Please reproduce exactly the lines from the start of the records through the one containing "- A 64-row float32r", and nothing more.

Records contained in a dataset
--------
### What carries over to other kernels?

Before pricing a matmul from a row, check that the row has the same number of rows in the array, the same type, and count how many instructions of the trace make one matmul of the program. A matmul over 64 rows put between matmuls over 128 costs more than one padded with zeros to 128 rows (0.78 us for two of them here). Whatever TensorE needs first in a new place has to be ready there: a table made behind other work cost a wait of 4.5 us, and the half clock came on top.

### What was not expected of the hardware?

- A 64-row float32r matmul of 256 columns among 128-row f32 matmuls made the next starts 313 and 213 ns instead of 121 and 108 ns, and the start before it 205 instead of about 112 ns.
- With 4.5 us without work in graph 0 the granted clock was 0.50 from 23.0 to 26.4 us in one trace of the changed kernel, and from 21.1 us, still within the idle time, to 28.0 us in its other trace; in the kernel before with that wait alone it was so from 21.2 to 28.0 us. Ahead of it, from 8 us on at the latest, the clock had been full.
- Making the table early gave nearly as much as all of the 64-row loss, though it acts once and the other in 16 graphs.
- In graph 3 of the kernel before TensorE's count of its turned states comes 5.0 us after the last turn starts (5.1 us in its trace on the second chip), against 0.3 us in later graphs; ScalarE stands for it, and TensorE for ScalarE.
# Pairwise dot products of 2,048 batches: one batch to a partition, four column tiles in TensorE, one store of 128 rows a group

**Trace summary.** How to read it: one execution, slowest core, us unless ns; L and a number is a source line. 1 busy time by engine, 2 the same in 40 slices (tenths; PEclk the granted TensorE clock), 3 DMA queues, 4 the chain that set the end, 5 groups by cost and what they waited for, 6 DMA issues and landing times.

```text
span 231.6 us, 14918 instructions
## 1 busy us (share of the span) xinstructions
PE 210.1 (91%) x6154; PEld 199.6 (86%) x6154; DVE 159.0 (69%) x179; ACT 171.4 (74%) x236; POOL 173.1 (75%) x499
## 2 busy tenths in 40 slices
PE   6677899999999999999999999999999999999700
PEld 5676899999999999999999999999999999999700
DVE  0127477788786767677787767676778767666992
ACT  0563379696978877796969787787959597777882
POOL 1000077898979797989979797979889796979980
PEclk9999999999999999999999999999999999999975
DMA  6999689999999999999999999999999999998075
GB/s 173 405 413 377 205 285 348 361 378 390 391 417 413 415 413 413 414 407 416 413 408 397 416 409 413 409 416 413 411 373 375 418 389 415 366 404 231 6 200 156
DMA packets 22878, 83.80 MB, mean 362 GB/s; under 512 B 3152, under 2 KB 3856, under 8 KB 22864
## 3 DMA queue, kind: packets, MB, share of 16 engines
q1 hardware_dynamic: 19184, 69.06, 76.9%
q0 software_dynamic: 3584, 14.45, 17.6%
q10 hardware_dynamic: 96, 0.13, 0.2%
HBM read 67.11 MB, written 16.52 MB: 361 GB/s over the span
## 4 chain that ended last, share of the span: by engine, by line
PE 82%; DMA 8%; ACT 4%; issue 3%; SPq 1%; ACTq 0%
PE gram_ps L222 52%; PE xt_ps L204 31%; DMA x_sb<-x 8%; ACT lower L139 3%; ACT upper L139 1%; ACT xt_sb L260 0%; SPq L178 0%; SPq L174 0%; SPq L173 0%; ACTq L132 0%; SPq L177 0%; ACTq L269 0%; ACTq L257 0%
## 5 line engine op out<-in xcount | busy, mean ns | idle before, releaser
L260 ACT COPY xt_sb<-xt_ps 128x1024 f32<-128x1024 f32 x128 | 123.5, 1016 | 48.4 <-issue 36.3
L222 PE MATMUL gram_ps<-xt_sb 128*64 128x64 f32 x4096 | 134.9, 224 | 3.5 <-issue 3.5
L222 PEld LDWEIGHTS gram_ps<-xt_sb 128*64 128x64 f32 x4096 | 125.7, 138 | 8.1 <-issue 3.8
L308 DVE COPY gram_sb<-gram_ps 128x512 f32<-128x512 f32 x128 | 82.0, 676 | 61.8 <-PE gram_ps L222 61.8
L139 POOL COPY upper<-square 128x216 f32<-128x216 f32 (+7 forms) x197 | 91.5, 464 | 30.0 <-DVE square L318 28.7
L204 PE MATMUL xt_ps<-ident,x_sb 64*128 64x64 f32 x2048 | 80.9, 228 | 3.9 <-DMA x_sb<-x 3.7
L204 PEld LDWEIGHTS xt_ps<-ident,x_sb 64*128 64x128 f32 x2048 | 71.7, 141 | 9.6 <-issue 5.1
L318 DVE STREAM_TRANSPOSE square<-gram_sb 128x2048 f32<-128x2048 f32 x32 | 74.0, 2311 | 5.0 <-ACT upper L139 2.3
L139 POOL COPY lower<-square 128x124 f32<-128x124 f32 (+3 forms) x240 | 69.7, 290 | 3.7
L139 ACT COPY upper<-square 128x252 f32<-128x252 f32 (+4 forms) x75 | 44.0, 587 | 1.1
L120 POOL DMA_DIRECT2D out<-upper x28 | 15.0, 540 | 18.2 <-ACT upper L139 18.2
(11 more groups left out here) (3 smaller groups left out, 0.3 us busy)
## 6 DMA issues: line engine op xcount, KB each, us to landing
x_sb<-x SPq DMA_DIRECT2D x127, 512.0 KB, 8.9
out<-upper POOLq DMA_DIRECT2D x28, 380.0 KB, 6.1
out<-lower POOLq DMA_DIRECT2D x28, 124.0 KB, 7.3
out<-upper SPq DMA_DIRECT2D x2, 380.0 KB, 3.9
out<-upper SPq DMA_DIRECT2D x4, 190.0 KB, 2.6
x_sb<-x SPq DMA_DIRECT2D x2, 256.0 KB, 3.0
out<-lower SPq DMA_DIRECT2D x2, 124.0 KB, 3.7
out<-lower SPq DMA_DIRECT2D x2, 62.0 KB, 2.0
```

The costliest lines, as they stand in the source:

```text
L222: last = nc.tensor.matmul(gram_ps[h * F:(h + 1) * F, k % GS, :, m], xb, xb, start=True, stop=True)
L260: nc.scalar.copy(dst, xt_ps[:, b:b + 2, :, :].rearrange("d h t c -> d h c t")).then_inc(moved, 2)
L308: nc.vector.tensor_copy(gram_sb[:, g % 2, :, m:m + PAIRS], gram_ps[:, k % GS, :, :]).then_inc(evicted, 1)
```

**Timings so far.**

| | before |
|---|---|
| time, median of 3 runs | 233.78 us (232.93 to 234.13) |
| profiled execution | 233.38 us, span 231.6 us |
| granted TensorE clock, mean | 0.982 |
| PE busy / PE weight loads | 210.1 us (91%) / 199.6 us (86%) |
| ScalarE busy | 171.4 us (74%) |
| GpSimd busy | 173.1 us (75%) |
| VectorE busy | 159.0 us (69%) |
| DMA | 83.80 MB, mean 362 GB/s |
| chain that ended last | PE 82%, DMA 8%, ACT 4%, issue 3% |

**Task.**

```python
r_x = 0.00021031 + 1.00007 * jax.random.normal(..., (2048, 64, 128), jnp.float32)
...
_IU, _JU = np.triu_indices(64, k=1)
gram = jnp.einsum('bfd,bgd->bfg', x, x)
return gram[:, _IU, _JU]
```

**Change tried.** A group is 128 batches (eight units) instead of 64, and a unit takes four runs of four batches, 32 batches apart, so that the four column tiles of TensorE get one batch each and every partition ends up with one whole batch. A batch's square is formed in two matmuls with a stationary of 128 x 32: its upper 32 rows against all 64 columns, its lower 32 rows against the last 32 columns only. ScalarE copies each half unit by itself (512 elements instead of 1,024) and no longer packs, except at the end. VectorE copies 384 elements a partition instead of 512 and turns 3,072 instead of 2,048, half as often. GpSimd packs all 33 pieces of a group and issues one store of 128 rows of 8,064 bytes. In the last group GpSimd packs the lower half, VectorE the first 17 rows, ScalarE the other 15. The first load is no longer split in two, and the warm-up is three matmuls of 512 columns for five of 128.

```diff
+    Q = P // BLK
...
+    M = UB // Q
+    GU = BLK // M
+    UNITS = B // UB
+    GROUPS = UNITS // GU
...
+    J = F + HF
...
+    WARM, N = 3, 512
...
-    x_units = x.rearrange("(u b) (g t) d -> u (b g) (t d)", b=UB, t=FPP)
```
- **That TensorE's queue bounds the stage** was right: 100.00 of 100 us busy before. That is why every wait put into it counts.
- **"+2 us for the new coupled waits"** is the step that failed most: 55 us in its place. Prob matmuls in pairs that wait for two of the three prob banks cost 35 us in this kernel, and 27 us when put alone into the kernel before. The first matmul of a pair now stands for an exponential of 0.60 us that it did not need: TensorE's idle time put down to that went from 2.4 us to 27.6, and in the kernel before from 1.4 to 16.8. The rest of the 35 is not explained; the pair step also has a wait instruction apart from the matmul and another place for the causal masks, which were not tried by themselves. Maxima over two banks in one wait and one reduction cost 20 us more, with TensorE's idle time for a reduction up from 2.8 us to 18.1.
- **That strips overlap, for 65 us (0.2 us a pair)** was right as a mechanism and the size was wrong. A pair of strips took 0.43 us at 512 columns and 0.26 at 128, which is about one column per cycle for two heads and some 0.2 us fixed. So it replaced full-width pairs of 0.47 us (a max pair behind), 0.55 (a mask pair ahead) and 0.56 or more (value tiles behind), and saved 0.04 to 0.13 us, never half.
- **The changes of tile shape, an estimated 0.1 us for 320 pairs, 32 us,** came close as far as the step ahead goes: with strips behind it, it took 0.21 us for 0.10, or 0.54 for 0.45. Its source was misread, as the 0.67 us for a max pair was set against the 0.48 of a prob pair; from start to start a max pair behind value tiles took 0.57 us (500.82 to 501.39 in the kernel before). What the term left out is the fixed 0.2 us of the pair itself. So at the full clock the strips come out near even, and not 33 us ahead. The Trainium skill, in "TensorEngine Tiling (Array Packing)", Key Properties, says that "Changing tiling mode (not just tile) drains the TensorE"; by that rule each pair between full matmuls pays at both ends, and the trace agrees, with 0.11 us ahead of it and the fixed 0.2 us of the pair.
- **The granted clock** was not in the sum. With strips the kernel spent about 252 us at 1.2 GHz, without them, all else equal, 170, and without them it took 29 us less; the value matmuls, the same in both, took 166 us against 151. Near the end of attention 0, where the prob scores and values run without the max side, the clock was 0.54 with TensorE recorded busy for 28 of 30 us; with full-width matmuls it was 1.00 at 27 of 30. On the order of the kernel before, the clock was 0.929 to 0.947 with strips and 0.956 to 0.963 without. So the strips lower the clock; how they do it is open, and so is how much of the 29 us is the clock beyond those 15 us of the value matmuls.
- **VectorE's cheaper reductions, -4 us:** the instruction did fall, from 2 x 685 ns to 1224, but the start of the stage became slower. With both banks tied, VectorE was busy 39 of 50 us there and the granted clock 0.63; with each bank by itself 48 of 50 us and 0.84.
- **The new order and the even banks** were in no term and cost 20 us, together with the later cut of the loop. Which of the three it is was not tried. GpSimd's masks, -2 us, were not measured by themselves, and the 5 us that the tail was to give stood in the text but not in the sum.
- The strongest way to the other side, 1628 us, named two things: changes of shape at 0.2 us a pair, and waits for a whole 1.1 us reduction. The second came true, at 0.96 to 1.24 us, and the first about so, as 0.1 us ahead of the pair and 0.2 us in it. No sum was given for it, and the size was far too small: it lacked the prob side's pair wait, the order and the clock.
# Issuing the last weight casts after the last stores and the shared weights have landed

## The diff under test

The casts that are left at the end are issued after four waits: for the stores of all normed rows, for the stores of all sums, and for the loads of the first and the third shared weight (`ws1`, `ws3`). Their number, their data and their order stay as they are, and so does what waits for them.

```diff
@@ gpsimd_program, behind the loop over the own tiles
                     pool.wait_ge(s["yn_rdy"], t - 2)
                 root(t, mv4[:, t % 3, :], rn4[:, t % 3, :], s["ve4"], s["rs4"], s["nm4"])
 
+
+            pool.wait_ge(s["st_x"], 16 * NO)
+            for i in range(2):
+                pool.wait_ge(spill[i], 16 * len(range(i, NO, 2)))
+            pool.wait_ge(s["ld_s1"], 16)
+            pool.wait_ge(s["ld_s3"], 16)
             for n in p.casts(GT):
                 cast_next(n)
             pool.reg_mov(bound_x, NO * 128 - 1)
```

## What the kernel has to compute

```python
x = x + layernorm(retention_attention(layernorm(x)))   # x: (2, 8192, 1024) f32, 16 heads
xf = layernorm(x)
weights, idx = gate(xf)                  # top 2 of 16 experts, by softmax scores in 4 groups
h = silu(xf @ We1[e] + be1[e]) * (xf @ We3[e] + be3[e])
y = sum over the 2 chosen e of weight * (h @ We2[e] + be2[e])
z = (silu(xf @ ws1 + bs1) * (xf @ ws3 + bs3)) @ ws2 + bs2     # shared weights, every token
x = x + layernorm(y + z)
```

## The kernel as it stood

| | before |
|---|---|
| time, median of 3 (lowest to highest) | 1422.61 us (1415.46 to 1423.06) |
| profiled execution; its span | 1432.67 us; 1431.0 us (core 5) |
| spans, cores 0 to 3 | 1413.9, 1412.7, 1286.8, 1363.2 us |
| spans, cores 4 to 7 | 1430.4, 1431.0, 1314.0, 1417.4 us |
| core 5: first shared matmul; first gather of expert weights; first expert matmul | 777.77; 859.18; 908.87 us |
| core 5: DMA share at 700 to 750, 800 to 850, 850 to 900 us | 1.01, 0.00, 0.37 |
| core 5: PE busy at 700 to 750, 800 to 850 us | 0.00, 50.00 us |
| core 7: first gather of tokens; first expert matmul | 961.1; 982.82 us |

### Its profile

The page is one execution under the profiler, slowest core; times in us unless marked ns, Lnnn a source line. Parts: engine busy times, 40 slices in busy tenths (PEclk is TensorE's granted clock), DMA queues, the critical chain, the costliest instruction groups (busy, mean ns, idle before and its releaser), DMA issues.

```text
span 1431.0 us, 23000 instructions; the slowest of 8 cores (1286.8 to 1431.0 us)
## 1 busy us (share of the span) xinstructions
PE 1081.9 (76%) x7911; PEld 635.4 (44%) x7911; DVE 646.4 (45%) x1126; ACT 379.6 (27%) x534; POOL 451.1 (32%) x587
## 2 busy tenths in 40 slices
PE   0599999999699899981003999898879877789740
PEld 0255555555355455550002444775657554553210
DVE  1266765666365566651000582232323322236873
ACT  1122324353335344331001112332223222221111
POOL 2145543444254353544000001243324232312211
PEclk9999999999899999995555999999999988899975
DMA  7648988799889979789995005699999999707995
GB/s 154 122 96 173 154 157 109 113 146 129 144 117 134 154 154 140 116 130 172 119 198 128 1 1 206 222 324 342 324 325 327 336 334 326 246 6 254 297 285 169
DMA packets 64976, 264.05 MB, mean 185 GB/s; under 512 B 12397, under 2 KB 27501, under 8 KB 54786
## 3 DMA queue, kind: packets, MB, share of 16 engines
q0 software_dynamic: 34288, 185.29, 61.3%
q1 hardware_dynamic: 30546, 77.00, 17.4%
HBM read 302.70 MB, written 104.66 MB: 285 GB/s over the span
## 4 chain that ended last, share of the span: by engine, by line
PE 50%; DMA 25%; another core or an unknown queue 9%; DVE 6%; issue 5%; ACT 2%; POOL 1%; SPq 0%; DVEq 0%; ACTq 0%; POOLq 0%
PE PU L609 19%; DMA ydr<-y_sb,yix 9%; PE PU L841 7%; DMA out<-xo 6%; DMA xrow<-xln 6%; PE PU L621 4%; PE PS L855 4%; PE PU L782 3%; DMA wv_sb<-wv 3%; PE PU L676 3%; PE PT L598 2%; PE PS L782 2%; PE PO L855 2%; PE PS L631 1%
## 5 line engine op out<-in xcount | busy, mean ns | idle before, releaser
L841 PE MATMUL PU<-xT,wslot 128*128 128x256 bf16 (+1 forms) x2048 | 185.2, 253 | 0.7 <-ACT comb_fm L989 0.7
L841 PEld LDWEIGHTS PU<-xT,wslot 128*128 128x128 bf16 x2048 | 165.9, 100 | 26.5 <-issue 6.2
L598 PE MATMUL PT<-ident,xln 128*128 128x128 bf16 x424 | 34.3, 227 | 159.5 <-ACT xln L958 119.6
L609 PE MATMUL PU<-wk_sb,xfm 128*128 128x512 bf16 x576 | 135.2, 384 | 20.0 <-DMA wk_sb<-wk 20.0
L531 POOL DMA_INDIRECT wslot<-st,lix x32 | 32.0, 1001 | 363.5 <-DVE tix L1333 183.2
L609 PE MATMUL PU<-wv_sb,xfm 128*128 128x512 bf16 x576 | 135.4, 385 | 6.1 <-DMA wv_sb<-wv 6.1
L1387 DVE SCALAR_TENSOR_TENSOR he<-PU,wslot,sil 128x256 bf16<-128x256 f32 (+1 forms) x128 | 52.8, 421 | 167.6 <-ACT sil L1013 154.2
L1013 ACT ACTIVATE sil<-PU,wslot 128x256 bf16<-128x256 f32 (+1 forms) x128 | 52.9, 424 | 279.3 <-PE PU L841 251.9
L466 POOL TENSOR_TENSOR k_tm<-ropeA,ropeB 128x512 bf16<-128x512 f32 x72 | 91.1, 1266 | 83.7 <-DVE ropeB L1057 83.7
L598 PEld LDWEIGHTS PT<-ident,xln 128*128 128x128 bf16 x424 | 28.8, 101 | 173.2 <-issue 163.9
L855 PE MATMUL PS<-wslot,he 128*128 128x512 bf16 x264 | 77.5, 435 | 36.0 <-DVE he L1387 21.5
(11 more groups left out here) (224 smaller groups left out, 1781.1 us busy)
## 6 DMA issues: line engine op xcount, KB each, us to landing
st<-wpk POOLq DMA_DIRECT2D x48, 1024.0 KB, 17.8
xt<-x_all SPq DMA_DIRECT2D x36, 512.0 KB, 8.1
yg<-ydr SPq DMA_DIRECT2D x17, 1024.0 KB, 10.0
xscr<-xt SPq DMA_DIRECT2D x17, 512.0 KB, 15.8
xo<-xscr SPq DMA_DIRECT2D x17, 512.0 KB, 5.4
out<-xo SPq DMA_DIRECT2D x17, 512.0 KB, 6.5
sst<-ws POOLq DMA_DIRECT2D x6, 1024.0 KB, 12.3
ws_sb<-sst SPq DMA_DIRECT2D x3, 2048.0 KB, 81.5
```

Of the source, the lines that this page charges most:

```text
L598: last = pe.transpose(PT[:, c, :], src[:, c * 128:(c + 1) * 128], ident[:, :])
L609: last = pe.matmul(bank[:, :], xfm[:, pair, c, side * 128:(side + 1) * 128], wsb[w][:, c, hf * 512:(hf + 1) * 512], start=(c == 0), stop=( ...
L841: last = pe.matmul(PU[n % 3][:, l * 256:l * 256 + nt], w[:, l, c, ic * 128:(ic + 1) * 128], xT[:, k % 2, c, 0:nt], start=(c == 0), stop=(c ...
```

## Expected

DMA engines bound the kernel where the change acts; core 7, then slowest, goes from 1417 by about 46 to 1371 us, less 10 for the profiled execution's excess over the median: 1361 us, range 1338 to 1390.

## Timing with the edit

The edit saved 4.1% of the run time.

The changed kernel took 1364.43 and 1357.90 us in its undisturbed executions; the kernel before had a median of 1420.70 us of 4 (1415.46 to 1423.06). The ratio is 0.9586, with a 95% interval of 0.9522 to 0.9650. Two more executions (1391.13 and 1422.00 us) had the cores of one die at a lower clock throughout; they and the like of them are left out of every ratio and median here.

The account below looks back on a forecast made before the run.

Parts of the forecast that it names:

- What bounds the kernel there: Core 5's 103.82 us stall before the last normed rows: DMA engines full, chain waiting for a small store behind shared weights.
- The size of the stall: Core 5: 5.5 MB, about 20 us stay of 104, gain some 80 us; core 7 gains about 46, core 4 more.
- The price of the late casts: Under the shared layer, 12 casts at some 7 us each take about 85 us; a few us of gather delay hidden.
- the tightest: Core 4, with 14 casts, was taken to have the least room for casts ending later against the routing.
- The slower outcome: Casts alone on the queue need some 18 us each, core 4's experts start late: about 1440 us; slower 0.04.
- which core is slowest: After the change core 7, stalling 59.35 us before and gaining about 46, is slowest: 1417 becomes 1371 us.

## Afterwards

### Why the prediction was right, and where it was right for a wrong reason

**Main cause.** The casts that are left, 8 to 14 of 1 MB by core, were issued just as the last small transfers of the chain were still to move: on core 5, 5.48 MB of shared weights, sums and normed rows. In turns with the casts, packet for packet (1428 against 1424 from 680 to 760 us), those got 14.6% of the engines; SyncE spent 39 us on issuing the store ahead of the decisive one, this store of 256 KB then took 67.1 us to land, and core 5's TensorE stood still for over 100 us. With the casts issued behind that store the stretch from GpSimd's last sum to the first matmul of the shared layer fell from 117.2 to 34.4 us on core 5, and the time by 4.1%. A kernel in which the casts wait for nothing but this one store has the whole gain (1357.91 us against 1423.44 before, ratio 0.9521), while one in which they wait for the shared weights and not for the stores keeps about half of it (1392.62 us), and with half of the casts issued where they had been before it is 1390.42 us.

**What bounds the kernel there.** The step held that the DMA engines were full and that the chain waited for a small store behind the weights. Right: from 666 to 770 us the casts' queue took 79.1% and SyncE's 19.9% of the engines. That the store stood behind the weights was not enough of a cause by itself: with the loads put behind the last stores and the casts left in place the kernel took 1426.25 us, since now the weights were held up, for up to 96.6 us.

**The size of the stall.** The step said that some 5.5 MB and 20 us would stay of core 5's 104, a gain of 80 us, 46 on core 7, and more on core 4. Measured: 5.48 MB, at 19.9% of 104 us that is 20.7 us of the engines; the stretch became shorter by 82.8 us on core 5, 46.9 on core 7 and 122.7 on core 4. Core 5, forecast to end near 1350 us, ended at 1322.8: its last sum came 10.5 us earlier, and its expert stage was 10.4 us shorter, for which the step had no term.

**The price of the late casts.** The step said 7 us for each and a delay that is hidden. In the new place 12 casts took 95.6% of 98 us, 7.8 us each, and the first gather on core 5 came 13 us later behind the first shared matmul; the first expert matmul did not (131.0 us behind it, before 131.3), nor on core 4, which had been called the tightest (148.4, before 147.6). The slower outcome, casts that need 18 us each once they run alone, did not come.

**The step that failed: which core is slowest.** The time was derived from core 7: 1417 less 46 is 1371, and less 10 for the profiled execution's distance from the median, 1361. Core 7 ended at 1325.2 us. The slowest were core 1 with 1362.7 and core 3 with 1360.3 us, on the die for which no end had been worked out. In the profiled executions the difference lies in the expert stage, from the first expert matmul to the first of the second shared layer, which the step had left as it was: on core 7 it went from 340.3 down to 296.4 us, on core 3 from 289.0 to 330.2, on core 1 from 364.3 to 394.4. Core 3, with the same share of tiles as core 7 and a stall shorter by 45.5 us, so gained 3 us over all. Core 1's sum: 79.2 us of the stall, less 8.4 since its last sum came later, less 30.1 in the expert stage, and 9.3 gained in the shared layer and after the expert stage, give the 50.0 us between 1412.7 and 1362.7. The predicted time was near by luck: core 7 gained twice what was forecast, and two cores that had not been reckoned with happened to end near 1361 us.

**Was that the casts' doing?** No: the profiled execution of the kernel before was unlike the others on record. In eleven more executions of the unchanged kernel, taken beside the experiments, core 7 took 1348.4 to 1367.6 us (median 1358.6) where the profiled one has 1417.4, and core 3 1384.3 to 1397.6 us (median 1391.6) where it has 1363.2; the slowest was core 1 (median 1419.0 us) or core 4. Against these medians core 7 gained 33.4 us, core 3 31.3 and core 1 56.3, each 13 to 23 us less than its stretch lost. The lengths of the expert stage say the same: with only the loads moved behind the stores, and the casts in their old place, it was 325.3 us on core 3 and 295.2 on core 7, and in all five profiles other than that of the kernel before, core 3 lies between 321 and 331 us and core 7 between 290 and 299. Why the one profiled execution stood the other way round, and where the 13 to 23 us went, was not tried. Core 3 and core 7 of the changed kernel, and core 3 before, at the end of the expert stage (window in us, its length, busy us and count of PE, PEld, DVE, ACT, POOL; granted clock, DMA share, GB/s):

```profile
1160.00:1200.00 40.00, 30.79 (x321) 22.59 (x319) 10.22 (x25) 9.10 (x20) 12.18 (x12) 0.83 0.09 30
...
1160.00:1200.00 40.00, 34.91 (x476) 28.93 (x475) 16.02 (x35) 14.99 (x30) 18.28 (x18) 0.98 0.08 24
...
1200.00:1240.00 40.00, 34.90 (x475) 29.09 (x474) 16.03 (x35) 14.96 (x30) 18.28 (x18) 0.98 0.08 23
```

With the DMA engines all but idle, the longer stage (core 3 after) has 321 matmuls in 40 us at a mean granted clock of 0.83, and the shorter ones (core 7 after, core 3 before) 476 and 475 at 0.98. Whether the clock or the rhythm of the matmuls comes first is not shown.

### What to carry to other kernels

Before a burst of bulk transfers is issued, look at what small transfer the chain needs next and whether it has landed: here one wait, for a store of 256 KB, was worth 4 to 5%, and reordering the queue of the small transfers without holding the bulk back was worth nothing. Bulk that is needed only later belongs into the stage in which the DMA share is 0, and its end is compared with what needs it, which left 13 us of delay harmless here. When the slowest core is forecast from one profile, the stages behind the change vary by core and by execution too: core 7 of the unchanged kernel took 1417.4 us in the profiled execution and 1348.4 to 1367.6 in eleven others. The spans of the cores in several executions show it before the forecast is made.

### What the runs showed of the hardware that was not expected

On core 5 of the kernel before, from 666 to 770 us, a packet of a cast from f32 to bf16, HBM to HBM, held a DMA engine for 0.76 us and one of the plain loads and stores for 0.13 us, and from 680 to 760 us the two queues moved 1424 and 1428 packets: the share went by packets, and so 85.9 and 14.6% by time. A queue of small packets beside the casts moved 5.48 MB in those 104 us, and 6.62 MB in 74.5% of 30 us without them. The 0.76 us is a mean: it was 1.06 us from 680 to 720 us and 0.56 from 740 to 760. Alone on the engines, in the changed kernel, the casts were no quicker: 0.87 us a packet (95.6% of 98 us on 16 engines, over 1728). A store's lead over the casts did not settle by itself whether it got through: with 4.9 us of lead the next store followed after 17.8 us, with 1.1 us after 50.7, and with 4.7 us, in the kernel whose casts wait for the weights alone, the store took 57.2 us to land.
--------
■ Answer to this problem:
### What carries over to other kernels?

Before pricing a matmul from a row, check that the row has the same number of rows in the array, the same type, and count how many instructions of the trace make one matmul of the program. A matmul over 64 rows put between matmuls over 128 costs more than one padded with zeros to 128 rows (0.78 us for two of them here). Whatever TensorE needs first in a new place has to be ready there: a table made behind other work cost a wait of 4.5 us, and the half clock came on top.

### What was not expected of the hardware?

- A 64-row float32r matmul of 256 columns among 128-row f32 matmuls made the next starts 313 and 213 ns instead of 121 and 108 ns, and the start before it 205 instead of about 112 ns.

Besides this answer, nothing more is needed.